— Activity —
Locate each line with the string "that" in the listing below and copy it.

— Records shown —
____________

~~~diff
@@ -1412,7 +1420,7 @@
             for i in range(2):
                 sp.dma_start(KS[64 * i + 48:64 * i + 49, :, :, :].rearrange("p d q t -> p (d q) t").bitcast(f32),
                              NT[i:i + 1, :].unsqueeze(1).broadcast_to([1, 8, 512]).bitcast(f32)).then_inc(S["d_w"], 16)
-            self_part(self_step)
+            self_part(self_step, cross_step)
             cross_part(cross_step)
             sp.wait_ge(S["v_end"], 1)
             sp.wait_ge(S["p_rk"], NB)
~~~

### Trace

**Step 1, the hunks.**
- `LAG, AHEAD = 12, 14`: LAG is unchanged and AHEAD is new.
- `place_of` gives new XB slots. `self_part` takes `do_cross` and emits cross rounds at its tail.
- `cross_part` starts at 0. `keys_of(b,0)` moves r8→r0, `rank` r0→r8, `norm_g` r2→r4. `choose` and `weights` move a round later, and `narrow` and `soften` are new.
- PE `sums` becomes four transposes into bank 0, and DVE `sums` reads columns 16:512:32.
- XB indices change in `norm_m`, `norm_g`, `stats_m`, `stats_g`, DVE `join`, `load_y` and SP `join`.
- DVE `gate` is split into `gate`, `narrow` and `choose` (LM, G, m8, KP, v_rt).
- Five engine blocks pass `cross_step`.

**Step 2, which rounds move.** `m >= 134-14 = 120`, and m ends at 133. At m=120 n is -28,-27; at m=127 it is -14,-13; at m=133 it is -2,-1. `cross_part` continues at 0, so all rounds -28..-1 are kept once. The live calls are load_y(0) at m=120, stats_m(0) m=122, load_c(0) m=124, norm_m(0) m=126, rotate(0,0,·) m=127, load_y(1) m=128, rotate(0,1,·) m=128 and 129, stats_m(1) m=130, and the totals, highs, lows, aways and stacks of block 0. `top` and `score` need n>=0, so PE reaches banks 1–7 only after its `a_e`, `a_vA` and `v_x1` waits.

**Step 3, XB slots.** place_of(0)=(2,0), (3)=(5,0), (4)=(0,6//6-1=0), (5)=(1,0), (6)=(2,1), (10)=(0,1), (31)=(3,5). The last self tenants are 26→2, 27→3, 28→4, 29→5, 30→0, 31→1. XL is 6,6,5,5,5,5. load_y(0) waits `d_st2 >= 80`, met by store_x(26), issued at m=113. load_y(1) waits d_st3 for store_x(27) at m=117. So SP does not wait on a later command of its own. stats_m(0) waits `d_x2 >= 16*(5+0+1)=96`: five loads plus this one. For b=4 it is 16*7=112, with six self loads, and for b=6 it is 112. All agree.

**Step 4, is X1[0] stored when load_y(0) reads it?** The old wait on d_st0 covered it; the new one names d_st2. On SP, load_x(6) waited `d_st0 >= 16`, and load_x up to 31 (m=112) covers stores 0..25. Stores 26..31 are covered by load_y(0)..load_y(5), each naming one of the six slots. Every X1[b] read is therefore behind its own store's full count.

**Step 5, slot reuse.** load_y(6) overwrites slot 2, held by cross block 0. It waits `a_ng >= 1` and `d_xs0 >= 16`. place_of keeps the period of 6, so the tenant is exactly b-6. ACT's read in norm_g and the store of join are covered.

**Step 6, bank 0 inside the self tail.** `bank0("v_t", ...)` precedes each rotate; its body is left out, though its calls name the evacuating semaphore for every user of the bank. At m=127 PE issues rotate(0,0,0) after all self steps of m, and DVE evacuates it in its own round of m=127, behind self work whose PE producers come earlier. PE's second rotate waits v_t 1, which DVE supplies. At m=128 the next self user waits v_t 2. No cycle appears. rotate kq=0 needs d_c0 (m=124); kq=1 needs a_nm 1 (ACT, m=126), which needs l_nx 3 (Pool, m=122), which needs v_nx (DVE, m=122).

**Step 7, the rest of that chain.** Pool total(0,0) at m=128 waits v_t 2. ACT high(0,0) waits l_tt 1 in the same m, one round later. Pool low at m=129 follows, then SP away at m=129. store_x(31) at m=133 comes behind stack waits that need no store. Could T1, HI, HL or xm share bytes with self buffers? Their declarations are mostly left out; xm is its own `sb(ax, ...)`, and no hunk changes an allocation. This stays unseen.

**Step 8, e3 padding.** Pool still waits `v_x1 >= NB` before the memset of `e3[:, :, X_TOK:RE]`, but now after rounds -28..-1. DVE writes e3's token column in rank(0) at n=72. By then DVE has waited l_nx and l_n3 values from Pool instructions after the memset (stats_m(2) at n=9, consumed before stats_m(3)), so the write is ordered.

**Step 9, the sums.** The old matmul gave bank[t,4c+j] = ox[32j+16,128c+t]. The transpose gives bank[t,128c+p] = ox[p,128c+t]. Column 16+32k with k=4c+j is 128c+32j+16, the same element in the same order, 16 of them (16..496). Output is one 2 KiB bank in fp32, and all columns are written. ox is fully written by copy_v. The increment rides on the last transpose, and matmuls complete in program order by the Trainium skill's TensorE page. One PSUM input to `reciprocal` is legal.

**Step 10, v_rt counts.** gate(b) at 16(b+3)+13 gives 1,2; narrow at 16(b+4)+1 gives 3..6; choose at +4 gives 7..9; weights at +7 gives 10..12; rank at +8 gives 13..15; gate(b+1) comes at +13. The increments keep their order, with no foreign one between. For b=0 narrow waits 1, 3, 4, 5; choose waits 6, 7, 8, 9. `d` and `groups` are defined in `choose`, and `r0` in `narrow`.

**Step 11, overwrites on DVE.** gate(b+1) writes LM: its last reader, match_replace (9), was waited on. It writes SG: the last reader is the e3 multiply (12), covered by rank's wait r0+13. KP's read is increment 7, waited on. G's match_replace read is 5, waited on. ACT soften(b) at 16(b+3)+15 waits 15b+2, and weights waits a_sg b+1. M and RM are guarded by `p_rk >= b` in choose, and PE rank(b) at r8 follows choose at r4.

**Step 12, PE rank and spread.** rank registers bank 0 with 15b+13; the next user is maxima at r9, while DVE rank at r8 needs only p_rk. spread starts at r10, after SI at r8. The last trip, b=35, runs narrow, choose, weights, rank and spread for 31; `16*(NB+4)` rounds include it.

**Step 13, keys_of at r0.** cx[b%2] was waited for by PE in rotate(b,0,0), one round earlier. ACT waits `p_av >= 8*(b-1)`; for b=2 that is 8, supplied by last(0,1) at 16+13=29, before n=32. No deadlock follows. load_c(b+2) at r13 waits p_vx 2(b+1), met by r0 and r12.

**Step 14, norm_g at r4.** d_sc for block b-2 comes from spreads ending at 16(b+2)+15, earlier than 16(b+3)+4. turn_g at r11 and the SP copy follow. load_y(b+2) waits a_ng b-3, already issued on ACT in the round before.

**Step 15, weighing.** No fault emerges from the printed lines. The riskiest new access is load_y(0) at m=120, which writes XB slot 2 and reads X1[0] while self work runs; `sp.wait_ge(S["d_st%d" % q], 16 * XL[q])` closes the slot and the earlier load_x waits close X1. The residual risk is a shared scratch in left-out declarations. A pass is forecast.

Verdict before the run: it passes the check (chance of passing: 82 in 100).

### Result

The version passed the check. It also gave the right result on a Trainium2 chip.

____________

— Expected output —
**Step 7, the rest of that chain.** Pool total(0,0) at m=128 waits v_t 2. ACT high(0,0) waits l_tt 1 in the same m, one round later. Pool low at m=129 follows, then SP away at m=129. store_x(31) at m=133 comes behind stack waits that need no store. Could T1, HI, HL or xm share bytes with self buffers? Their declarations are mostly left out; xm is its own `sb(ax, ...)`, and no hunk changes an allocation. This stays unseen.
**Step 13, keys_of at r0.** cx[b%2] was waited for by PE in rotate(b,0,0), one round earlier. ACT waits `p_av >= 8*(b-1)`; for b=2 that is 8, supplied by last(0,1) at 16+13=29, before n=32. No deadlock follows. load_c(b+2) at r13 waits p_vx 2(b+1), met by r0 and r12.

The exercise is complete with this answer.